TASK TO COMPLETE — Type out all the records once more, exactly.

##### PROVIDED ENTRIES #####

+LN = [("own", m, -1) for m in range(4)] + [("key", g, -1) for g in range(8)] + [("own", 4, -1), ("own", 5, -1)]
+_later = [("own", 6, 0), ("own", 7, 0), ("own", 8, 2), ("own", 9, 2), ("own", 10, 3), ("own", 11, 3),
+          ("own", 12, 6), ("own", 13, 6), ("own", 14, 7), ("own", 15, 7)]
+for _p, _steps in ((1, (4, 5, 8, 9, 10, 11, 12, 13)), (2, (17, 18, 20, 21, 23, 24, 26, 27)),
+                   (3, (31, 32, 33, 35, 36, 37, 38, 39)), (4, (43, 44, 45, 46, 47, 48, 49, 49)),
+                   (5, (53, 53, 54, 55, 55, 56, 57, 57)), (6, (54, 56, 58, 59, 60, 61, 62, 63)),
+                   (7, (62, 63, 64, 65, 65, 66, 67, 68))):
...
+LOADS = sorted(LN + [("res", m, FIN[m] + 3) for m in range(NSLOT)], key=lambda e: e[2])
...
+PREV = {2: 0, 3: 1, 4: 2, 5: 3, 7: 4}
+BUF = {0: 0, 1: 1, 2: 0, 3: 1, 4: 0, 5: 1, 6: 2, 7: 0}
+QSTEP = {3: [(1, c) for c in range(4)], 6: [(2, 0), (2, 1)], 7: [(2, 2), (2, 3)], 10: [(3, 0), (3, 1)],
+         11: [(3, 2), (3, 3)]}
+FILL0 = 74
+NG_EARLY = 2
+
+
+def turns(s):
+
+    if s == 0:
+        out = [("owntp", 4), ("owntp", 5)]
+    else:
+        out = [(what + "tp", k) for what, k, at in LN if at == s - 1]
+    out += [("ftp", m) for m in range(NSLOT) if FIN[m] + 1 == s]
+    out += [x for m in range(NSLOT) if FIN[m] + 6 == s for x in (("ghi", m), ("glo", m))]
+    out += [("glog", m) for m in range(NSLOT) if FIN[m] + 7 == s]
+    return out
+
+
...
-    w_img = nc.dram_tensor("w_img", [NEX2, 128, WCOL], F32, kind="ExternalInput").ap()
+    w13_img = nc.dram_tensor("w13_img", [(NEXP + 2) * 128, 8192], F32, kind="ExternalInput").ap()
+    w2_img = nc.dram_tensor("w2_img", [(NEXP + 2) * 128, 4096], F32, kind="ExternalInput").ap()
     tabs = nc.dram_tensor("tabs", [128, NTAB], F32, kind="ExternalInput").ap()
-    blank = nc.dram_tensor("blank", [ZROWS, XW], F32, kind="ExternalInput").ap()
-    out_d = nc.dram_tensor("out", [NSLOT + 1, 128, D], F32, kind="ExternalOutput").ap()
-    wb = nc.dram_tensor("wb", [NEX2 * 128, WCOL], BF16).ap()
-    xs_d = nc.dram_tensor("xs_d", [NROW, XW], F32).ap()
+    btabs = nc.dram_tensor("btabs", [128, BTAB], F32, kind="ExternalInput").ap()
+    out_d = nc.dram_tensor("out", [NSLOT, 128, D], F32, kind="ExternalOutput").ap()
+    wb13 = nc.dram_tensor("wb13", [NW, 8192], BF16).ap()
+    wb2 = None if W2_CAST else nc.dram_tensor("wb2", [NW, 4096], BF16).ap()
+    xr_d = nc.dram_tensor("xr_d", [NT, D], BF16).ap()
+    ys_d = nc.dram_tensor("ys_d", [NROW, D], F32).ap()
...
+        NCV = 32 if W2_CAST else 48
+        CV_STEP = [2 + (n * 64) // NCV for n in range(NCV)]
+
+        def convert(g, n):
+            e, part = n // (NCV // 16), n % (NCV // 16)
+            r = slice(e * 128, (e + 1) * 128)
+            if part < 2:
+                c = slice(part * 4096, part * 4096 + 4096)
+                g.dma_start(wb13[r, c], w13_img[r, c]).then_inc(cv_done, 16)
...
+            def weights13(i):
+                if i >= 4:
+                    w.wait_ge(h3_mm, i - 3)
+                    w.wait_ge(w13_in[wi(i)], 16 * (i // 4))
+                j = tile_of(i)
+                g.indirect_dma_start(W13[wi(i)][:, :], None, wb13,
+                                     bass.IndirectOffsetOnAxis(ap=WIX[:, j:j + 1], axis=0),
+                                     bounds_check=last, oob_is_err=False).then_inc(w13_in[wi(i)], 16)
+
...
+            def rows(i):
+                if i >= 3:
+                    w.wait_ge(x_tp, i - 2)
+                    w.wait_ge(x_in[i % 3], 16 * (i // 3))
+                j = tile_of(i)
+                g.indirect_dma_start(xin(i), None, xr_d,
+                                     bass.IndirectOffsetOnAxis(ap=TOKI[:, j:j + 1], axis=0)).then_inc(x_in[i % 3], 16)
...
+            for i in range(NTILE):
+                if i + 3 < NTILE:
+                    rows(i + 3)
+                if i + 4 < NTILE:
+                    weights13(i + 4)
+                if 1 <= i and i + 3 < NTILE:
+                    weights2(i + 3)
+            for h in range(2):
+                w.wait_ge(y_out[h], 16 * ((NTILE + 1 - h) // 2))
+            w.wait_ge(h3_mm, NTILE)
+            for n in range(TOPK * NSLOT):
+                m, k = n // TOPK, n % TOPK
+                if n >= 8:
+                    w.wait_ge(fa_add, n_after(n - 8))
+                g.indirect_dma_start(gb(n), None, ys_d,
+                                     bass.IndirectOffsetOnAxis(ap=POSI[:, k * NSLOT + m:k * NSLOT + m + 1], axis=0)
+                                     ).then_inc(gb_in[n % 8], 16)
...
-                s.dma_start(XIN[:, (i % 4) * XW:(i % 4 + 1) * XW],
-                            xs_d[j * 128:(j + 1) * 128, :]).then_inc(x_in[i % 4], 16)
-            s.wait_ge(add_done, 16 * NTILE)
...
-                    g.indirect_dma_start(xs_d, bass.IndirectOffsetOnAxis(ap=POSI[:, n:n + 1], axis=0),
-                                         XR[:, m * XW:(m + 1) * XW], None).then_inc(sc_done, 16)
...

#####

RESPONSE TO THIS TASK —
+LN = [("own", m, -1) for m in range(4)] + [("key", g, -1) for g in range(8)] + [("own", 4, -1), ("own", 5, -1)]
+_later = [("own", 6, 0), ("own", 7, 0), ("own", 8, 2), ("own", 9, 2), ("own", 10, 3), ("own", 11, 3),
+          ("own", 12, 6), ("own", 13, 6), ("own", 14, 7), ("own", 15, 7)]
+for _p, _steps in ((1, (4, 5, 8, 9, 10, 11, 12, 13)), (2, (17, 18, 20, 21, 23, 24, 26, 27)),
+                   (3, (31, 32, 33, 35, 36, 37, 38, 39)), (4, (43, 44, 45, 46, 47, 48, 49, 49)),
+                   (5, (53, 53, 54, 55, 55, 56, 57, 57)), (6, (54, 56, 58, 59, 60, 61, 62, 63)),
+                   (7, (62, 63, 64, 65, 65, 66, 67, 68))):
...
+LOADS = sorted(LN + [("res", m, FIN[m] + 3) for m in range(NSLOT)], key=lambda e: e[2])
...
+PREV = {2: 0, 3: 1, 4: 2, 5: 3, 7: 4}
+BUF = {0: 0, 1: 1, 2: 0, 3: 1, 4: 0, 5: 1, 6: 2, 7: 0}
+QSTEP = {3: [(1, c) for c in range(4)], 6: [(2, 0), (2, 1)], 7: [(2, 2), (2, 3)], 10: [(3, 0), (3, 1)],
+         11: [(3, 2), (3, 3)]}
+FILL0 = 74
+NG_EARLY = 2
+
+
+def turns(s):
+
+    if s == 0:
+        out = [("owntp", 4), ("owntp", 5)]
+    else:
+        out = [(what + "tp", k) for what, k, at in LN if at == s - 1]
+    out += [("ftp", m) for m in range(NSLOT) if FIN[m] + 1 == s]
+    out += [x for m in range(NSLOT) if FIN[m] + 6 == s for x in (("ghi", m), ("glo", m))]
+    out += [("glog", m) for m in range(NSLOT) if FIN[m] + 7 == s]
+    return out
+
+
...
-    w_img = nc.dram_tensor("w_img", [NEX2, 128, WCOL], F32, kind="ExternalInput").ap()
+    w13_img = nc.dram_tensor("w13_img", [(NEXP + 2) * 128, 8192], F32, kind="ExternalInput").ap()
+    w2_img = nc.dram_tensor("w2_img", [(NEXP + 2) * 128, 4096], F32, kind="ExternalInput").ap()
     tabs = nc.dram_tensor("tabs", [128, NTAB], F32, kind="ExternalInput").ap()
-    blank = nc.dram_tensor("blank", [ZROWS, XW], F32, kind="ExternalInput").ap()
-    out_d = nc.dram_tensor("out", [NSLOT + 1, 128, D], F32, kind="ExternalOutput").ap()
-    wb = nc.dram_tensor("wb", [NEX2 * 128, WCOL], BF16).ap()
-    xs_d = nc.dram_tensor("xs_d", [NROW, XW], F32).ap()
+    btabs = nc.dram_tensor("btabs", [128, BTAB], F32, kind="ExternalInput").ap()
+    out_d = nc.dram_tensor("out", [NSLOT, 128, D], F32, kind="ExternalOutput").ap()
+    wb13 = nc.dram_tensor("wb13", [NW, 8192], BF16).ap()
+    wb2 = None if W2_CAST else nc.dram_tensor("wb2", [NW, 4096], BF16).ap()
+    xr_d = nc.dram_tensor("xr_d", [NT, D], BF16).ap()
+    ys_d = nc.dram_tensor("ys_d", [NROW, D], F32).ap()
...
+        NCV = 32 if W2_CAST else 48
+        CV_STEP = [2 + (n * 64) // NCV for n in range(NCV)]
+
+        def convert(g, n):
+            e, part = n // (NCV // 16), n % (NCV // 16)
+            r = slice(e * 128, (e + 1) * 128)
+            if part < 2:
+                c = slice(part * 4096, part * 4096 + 4096)
+                g.dma_start(wb13[r, c], w13_img[r, c]).then_inc(cv_done, 16)
...
+            def weights13(i):
+                if i >= 4:
+                    w.wait_ge(h3_mm, i - 3)
+                    w.wait_ge(w13_in[wi(i)], 16 * (i // 4))
+                j = tile_of(i)
+                g.indirect_dma_start(W13[wi(i)][:, :], None, wb13,
+                                     bass.IndirectOffsetOnAxis(ap=WIX[:, j:j + 1], axis=0),
+                                     bounds_check=last, oob_is_err=False).then_inc(w13_in[wi(i)], 16)
+
...
+            def rows(i):
+                if i >= 3:
+                    w.wait_ge(x_tp, i - 2)
+                    w.wait_ge(x_in[i % 3], 16 * (i // 3))
+                j = tile_of(i)
+                g.indirect_dma_start(xin(i), None, xr_d,
+                                     bass.IndirectOffsetOnAxis(ap=TOKI[:, j:j + 1], axis=0)).then_inc(x_in[i % 3], 16)
...
+            for i in range(NTILE):
+                if i + 3 < NTILE:
+                    rows(i + 3)
+                if i + 4 < NTILE:
+                    weights13(i + 4)
+                if 1 <= i and i + 3 < NTILE:
+                    weights2(i + 3)
+            for h in range(2):
+                w.wait_ge(y_out[h], 16 * ((NTILE + 1 - h) // 2))
+            w.wait_ge(h3_mm, NTILE)
+            for n in range(TOPK * NSLOT):
+                m, k = n // TOPK, n % TOPK
+                if n >= 8:
+                    w.wait_ge(fa_add, n_after(n - 8))
+                g.indirect_dma_start(gb(n), None, ys_d,
+                                     bass.IndirectOffsetOnAxis(ap=POSI[:, k * NSLOT + m:k * NSLOT + m + 1], axis=0)
+                                     ).then_inc(gb_in[n % 8], 16)
...
-                s.dma_start(XIN[:, (i % 4) * XW:(i % 4 + 1) * XW],
-                            xs_d[j * 128:(j + 1) * 128, :]).then_inc(x_in[i % 4], 16)
-            s.wait_ge(add_done, 16 * NTILE)
...
-                    g.indirect_dma_start(xs_d, bass.IndirectOffsetOnAxis(ap=POSI[:, n:n + 1], axis=0),
-                                         XR[:, m * XW:(m + 1) * XW], None).then_inc(sc_done, 16)
...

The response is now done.